WORK ITEM - Only a number is wanted here: the count of lines in the entries below that include the word "tables".

--- DATA FOR ANALYSIS Enclosed Below ---

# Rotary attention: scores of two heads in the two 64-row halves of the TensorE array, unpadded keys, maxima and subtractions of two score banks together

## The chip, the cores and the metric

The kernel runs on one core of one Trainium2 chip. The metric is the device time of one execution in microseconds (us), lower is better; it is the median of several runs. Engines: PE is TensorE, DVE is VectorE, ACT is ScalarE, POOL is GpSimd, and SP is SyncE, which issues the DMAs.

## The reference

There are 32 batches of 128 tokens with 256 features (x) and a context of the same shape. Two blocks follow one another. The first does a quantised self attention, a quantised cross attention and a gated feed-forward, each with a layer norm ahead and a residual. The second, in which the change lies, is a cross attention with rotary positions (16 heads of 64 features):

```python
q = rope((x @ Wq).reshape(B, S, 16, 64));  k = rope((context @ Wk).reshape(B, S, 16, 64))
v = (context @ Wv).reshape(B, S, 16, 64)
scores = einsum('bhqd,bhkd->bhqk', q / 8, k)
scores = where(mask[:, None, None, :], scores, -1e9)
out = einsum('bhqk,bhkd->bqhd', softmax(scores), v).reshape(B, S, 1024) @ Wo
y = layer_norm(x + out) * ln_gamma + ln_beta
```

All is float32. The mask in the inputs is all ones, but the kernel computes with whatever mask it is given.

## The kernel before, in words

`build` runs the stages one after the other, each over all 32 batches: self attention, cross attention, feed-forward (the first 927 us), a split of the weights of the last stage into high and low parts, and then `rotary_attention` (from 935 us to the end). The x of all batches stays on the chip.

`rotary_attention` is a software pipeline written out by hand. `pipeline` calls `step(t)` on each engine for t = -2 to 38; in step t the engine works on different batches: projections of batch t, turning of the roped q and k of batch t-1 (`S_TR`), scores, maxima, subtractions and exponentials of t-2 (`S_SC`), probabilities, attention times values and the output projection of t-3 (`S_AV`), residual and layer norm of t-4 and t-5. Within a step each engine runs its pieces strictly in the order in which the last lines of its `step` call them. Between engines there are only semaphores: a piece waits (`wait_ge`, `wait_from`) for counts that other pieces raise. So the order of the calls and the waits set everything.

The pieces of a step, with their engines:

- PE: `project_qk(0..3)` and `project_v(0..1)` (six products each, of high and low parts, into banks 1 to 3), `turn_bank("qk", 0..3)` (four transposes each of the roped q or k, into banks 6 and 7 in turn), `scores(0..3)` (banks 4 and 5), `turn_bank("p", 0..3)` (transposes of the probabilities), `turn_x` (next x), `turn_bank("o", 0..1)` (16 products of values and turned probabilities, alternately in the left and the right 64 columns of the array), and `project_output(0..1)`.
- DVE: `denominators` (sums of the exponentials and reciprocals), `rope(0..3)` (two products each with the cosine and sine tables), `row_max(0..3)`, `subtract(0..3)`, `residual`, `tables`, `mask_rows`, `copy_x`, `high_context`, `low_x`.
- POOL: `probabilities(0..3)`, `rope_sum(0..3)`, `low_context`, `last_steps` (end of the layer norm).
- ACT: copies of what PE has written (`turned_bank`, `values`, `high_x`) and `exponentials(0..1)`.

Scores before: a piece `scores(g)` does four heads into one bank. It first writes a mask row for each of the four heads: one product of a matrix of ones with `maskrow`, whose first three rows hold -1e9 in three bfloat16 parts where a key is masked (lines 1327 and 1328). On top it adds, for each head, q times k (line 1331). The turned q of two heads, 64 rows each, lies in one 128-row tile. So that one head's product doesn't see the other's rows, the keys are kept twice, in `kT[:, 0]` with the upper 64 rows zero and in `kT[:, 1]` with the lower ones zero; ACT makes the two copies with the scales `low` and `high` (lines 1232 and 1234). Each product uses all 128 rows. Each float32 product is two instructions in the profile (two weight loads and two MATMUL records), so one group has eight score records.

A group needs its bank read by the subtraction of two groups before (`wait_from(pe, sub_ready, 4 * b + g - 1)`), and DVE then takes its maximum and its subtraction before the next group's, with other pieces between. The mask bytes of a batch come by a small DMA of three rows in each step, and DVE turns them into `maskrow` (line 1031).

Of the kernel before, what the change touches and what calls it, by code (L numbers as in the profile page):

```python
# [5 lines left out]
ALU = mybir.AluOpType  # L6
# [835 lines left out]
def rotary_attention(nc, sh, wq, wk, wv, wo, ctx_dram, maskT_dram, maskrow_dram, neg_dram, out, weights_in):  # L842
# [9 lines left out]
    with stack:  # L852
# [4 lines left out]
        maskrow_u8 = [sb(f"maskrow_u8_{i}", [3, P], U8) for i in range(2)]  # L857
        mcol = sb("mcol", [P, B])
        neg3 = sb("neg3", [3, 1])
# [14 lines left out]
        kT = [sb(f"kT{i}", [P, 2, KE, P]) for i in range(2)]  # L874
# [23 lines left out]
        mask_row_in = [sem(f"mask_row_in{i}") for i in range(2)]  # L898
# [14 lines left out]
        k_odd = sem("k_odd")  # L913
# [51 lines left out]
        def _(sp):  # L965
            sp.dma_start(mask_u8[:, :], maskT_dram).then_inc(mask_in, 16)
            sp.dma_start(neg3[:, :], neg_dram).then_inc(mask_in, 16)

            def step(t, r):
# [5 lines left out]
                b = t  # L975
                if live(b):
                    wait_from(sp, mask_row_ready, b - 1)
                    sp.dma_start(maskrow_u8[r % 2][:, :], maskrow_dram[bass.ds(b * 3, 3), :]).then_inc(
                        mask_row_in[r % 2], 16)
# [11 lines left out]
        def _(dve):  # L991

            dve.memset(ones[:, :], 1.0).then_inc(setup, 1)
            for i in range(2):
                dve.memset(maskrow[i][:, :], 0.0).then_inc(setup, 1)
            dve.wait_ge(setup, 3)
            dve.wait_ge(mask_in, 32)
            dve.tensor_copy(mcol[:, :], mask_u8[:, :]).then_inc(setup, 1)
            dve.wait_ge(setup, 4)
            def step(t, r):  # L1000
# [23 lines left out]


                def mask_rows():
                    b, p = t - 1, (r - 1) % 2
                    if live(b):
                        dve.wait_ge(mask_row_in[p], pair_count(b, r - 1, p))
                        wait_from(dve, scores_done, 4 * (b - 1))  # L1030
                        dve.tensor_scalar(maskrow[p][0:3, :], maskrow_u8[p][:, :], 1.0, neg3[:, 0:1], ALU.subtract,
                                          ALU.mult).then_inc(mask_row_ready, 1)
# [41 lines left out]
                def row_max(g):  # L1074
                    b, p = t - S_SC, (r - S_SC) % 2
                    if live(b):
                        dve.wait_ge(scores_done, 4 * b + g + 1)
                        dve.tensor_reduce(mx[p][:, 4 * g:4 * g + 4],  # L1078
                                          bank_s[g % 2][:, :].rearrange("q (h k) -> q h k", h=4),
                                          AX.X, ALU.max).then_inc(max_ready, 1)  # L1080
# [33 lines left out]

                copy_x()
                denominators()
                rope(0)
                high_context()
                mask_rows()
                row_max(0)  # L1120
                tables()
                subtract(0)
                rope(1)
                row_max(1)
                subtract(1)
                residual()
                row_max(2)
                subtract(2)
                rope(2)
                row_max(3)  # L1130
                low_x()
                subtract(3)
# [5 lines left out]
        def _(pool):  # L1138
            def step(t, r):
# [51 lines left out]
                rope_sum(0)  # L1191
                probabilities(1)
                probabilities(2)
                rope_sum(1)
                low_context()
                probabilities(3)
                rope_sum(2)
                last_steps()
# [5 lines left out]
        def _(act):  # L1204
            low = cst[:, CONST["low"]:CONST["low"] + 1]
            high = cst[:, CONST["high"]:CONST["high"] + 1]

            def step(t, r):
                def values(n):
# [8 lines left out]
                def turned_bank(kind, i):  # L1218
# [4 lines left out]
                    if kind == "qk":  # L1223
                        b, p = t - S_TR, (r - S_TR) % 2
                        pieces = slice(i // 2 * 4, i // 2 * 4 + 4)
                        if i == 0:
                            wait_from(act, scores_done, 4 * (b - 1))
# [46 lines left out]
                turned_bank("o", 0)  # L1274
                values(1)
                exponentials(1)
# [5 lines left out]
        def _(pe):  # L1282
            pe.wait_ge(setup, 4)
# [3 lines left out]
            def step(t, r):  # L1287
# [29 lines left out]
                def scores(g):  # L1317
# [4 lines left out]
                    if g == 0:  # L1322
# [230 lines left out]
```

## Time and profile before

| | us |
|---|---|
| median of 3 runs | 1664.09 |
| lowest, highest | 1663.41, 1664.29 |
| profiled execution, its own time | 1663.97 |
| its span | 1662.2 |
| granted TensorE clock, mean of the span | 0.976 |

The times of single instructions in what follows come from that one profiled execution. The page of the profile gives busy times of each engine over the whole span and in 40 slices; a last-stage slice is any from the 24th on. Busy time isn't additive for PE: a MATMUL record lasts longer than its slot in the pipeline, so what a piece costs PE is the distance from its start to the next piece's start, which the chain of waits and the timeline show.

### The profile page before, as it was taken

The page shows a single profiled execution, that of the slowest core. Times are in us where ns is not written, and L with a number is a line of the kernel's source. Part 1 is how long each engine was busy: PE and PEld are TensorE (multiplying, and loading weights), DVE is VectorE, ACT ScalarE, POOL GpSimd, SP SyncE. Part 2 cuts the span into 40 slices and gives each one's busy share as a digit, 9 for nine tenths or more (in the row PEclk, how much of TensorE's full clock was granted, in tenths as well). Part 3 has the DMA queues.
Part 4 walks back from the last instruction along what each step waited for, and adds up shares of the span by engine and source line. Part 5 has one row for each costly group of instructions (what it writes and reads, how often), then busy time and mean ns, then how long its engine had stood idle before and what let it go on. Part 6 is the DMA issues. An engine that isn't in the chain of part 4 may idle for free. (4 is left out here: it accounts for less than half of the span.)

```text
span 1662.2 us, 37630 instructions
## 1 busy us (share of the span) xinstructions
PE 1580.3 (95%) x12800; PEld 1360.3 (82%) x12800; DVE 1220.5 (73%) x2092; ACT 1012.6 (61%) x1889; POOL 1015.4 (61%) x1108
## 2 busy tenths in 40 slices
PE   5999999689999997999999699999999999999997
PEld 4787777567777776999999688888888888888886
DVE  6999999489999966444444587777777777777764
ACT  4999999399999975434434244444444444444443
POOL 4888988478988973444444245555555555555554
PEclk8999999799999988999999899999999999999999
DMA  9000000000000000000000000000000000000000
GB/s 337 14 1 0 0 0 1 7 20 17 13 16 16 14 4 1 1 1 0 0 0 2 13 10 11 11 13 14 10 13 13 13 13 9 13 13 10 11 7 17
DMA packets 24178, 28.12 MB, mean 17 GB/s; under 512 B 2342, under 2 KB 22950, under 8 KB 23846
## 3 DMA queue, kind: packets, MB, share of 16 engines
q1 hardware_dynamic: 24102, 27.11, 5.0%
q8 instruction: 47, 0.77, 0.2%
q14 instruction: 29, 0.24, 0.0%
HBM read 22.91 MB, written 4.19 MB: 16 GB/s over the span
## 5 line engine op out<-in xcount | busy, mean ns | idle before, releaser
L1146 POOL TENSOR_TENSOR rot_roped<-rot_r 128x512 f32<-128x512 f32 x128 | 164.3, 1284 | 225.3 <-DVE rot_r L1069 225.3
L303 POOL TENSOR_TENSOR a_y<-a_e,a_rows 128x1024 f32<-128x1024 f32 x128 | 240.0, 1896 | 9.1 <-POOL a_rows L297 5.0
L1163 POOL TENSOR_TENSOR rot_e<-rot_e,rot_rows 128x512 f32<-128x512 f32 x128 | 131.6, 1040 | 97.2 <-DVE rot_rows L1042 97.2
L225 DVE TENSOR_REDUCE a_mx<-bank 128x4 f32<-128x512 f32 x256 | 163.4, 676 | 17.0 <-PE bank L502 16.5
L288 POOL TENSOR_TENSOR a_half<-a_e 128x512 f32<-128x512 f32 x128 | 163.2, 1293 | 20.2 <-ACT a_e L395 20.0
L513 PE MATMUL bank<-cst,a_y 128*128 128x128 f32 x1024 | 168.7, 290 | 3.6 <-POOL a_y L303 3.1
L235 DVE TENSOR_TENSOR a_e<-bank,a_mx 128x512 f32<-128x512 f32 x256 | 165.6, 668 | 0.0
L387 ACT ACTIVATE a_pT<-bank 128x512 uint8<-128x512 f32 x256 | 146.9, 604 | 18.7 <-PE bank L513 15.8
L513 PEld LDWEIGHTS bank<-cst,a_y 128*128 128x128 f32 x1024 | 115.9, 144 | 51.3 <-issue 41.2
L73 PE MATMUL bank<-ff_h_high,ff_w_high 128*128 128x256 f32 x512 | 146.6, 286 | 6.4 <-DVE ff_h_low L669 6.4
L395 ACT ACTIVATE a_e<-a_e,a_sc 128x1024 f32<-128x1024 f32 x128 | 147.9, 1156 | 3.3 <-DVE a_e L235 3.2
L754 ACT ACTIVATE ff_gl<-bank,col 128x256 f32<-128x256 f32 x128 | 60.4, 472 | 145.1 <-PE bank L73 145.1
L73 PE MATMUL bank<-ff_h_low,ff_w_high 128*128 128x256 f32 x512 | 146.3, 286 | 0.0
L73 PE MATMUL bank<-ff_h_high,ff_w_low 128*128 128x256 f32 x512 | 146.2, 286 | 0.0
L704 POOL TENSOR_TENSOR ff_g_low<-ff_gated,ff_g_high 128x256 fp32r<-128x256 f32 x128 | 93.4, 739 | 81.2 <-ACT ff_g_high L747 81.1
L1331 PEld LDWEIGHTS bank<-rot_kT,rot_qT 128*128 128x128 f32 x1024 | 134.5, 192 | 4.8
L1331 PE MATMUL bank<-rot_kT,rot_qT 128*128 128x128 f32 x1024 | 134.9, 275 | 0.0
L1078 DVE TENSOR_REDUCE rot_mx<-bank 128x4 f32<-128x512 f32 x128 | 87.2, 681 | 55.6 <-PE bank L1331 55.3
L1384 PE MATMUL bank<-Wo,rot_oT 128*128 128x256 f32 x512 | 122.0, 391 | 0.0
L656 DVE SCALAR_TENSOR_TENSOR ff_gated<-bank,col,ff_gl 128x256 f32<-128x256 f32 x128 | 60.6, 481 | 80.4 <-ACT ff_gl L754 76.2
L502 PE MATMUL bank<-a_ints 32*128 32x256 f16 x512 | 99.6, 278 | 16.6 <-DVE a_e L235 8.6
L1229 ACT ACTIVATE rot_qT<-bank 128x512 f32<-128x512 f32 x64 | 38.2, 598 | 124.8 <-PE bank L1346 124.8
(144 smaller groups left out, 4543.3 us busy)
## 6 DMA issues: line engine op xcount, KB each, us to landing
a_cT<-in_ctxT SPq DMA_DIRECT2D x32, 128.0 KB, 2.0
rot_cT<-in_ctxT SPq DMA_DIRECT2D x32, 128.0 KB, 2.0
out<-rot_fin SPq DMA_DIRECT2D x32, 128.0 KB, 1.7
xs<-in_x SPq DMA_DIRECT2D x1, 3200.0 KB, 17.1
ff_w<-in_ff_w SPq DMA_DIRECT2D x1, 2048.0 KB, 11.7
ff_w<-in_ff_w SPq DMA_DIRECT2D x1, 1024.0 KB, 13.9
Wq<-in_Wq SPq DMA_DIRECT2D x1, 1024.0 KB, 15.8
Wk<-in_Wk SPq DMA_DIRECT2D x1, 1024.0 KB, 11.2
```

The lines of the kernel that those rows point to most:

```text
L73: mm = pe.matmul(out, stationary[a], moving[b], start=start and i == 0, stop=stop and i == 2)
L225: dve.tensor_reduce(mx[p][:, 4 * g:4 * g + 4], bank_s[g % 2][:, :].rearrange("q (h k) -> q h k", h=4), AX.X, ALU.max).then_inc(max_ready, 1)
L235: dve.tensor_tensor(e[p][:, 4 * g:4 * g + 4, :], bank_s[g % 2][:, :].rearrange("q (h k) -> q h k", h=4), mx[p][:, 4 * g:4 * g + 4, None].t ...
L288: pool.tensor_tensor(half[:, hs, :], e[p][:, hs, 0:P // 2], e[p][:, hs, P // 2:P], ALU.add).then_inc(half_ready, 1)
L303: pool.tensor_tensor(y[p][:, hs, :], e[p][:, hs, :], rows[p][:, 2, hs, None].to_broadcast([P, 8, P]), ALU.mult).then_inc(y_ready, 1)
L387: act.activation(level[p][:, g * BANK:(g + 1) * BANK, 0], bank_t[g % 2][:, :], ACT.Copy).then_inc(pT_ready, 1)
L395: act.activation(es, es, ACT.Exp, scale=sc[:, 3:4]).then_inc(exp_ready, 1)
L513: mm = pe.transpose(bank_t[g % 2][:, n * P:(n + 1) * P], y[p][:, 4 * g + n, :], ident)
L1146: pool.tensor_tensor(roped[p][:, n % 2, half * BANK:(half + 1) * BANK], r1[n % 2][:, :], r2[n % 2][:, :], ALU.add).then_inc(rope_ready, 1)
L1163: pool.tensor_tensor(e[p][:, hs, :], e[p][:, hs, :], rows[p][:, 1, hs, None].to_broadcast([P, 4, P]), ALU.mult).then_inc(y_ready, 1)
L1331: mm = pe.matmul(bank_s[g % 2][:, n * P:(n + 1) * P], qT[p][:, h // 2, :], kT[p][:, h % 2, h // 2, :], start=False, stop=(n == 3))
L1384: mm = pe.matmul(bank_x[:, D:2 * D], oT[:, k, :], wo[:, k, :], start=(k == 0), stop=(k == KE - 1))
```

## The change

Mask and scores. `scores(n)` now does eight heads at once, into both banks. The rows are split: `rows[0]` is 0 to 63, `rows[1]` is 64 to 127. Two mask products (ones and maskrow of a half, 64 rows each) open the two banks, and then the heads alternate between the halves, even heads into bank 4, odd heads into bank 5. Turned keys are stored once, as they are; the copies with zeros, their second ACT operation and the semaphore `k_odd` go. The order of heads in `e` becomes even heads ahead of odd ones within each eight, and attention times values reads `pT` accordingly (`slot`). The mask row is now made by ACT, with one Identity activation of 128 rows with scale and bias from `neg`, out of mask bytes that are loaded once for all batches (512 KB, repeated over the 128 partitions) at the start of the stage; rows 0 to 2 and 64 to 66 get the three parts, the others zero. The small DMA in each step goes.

--- End of Enclosed DATA FOR ANALYSIS ---

TASK RESPONSE - 2